MishaLaskin / rad

RAD: Reinforcement Learning with Augmented Data
400 stars 71 forks source link

Translate augmentation diverges #9

Closed HosseinSheikhi closed 3 years ago

HosseinSheikhi commented 3 years ago

Hello, I wonder if I have to do fine-tunings to get results from Translate augmentation. It always diverges! I have tested for Cartpole, Walker, and Cheetah. In the following figures, the diverged one is Translate. rsz_screenshot_from_2020-10-27_20-26-19 rsz_screenshot_from_2020-10-27_20-25-48

MishaLaskin commented 3 years ago

Hi @HosseinSheikhi thanks for bringing this to our attention, that shouldn't be the case so there may have been an issue with the translate PR. @WendyShang can you check if your PR was incorporated correctly? Maybe it's using different hyperparams?

WendyShang commented 3 years ago

Hi @HosseinSheikhi, the plot of my run from scripts/cheetah_test.sh is attached. Could you share your version of pytorch as well as your scripts in producing those diverged plots?

Screenshot from 2020-10-28 21-47-37

HosseinSheikhi commented 3 years ago

Thank you both for your prompt reply. The PyTorch version is 1.6.0 . Here it is the scripts (I run Cartpole pretty much like Walker, just changing the action repeat to 8):

CUDA_VISIBLE_DEVICES=0 python train.py \ --domain_name cheetah \ --task_name run \ --encoder_type pixel --work_dir ./tmp \ --action_repeat 4 --num_eval_episodes 10 \ --pre_transform_image_size 100 --image_size 84 \ --agent rad_sac --frame_stack 3 --data_augs translate \ --seed 23 --critic_lr 2e-4 --actor_lr 1e-3 --eval_freq 10000 --batch_size 128 --num_train_steps 500000

UDA_VISIBLE_DEVICES=0 python train.py \ --domain_name walker \ --task_name walk \ --encoder_type pixel --work_dir ./tmp \ --action_repeat 2 --num_eval_episodes 10 \ --pre_transform_image_size 100 --image_size 84 \ --agent rad_sac --frame_stack 3 --data_augs translate \ --seed 23 --critic_lr 1e-3 --actor_lr 1e-3 --eval_freq 10000 --batch_size 128 --num_train_steps 500000

WendyShang commented 3 years ago

@HosseinSheikhi For Cheetah Run, could you please try and let me know how the training curves look: CUDA_VISIBLE_DEVICES=0 python train.py \ --domain_name cheetah \ --task_name run \ --encoder_type pixel --work_dir ./tmp \ --action_repeat 4 --num_eval_episodes 10 \ --pre_transform_image_size 100 --image_size 108 \ --agent rad_sac --frame_stack 3 --data_augs translate \ --seed 23 --critic_lr 2e-4 --actor_lr 2e-4 --eval_freq 10000 \ --batch_size 128 --num_train_steps 600000 --init_steps 10000 \ --num_filters 32 --encoder_feature_dim 64 --replay_buffer_capacity 100000 \

HosseinSheikhi commented 3 years ago

I will update you, but just in case, pre_transform_image_size should not be greater than image_size?

MishaLaskin commented 3 years ago

Ah this may be the source of your issue.

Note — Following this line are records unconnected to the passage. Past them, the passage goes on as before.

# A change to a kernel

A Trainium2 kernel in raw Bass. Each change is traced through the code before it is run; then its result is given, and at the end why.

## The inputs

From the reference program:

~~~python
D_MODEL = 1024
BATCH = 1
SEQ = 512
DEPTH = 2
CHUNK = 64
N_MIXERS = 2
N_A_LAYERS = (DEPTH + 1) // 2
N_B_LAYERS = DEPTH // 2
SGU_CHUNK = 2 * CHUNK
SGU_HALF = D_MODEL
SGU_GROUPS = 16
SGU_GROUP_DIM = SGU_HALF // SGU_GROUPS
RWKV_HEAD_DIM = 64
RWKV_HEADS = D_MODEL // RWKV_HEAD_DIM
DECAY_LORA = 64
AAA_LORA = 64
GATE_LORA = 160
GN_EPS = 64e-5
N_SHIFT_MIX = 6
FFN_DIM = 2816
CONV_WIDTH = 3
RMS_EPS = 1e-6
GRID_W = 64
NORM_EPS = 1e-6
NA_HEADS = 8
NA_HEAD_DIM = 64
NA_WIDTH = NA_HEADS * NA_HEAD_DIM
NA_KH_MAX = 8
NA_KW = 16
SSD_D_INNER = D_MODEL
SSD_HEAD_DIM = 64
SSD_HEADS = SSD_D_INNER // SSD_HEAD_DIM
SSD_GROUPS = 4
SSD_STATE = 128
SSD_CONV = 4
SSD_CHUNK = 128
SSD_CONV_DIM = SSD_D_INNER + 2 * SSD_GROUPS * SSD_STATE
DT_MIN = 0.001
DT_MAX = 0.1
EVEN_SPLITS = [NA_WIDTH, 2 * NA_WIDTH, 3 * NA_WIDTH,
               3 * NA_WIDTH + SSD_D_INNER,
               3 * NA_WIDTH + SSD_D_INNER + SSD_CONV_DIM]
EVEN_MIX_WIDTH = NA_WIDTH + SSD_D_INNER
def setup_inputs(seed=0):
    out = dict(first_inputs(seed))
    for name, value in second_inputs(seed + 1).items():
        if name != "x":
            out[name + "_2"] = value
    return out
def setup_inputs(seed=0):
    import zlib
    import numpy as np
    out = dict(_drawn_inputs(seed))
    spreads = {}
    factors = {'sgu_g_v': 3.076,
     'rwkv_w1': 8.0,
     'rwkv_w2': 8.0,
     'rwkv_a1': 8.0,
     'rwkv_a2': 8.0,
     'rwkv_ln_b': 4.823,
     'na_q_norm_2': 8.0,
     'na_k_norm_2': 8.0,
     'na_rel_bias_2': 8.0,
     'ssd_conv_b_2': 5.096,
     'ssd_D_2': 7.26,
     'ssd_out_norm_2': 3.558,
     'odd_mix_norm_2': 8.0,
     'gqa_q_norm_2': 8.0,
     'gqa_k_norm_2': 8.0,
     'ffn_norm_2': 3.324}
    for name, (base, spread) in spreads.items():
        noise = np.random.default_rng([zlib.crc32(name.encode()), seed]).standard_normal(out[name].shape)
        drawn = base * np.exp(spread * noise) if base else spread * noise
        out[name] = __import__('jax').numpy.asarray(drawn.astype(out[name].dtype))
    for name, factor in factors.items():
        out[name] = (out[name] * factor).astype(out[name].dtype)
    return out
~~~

In your run you have --pre_transform_image_size 100 --image_size 84, but we need pre_transform_image_size < image_size, since the translate aug shifts the initially rendered image (which has size pre_transform_image_size) in a larger container (which has size image_size). This may be why your runs are blowing up.

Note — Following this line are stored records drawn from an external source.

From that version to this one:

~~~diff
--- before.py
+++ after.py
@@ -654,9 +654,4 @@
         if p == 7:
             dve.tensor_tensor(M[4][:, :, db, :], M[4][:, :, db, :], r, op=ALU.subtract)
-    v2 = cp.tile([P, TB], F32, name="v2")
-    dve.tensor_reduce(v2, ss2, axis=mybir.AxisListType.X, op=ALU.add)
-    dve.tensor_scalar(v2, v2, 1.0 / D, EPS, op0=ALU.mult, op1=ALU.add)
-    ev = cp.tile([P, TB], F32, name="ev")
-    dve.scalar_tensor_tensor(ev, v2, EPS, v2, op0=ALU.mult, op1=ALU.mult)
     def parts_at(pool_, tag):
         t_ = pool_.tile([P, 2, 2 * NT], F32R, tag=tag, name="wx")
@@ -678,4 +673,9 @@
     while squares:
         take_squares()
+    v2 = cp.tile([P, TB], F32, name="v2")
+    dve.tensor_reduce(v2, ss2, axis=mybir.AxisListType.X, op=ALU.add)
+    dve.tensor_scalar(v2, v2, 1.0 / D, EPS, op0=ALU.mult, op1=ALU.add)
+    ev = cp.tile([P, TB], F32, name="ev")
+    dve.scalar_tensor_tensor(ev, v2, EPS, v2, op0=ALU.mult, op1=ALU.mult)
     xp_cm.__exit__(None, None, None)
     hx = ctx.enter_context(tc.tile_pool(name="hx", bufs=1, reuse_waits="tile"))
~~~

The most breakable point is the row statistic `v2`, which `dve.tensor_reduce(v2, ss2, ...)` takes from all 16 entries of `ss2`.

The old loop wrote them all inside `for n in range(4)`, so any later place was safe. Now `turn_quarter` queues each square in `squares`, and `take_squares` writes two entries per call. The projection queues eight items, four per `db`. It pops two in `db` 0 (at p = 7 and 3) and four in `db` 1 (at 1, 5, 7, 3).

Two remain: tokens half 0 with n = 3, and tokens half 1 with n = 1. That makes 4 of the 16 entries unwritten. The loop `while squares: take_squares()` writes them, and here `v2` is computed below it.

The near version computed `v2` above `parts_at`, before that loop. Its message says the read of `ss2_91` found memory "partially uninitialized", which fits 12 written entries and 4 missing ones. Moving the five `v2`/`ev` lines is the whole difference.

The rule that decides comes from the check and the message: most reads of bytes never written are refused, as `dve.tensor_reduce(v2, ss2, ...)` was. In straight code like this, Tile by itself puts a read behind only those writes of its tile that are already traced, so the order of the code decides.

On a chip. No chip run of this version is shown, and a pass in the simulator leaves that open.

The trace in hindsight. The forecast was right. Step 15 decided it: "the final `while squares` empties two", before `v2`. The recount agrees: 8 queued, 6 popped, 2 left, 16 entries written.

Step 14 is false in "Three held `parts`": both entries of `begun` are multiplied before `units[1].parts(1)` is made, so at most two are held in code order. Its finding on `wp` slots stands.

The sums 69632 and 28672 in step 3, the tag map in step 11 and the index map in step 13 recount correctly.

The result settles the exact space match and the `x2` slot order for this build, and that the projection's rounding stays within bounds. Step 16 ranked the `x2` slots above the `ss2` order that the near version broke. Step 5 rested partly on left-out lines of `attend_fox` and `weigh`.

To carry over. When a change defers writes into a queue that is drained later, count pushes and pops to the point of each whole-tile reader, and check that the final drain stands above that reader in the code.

Note: for crop image_size < pre_transform_image_size, since you're cropping a smaller image from the initially rendered one

On Thu, Oct 29, 2020 at 10:30 PM Hossein Sheikhi Darani < notifications@github.com> wrote:

I will update you, but just in case, pre_transform_image_size should not be greater than image_size?

— You are receiving this because you commented. Reply to this email directly, view it on GitHub https://github.com/MishaLaskin/rad/issues/9#issuecomment-719149827, or unsubscribe https://github.com/notifications/unsubscribe-auth/ABHWQWLQN2Q4TPEIMQUXIF3SNIXMRANCNFSM4TBXW7KQ .

HosseinSheikhi commented 3 years ago

Yes, that was the reason, now its converging. Thanks!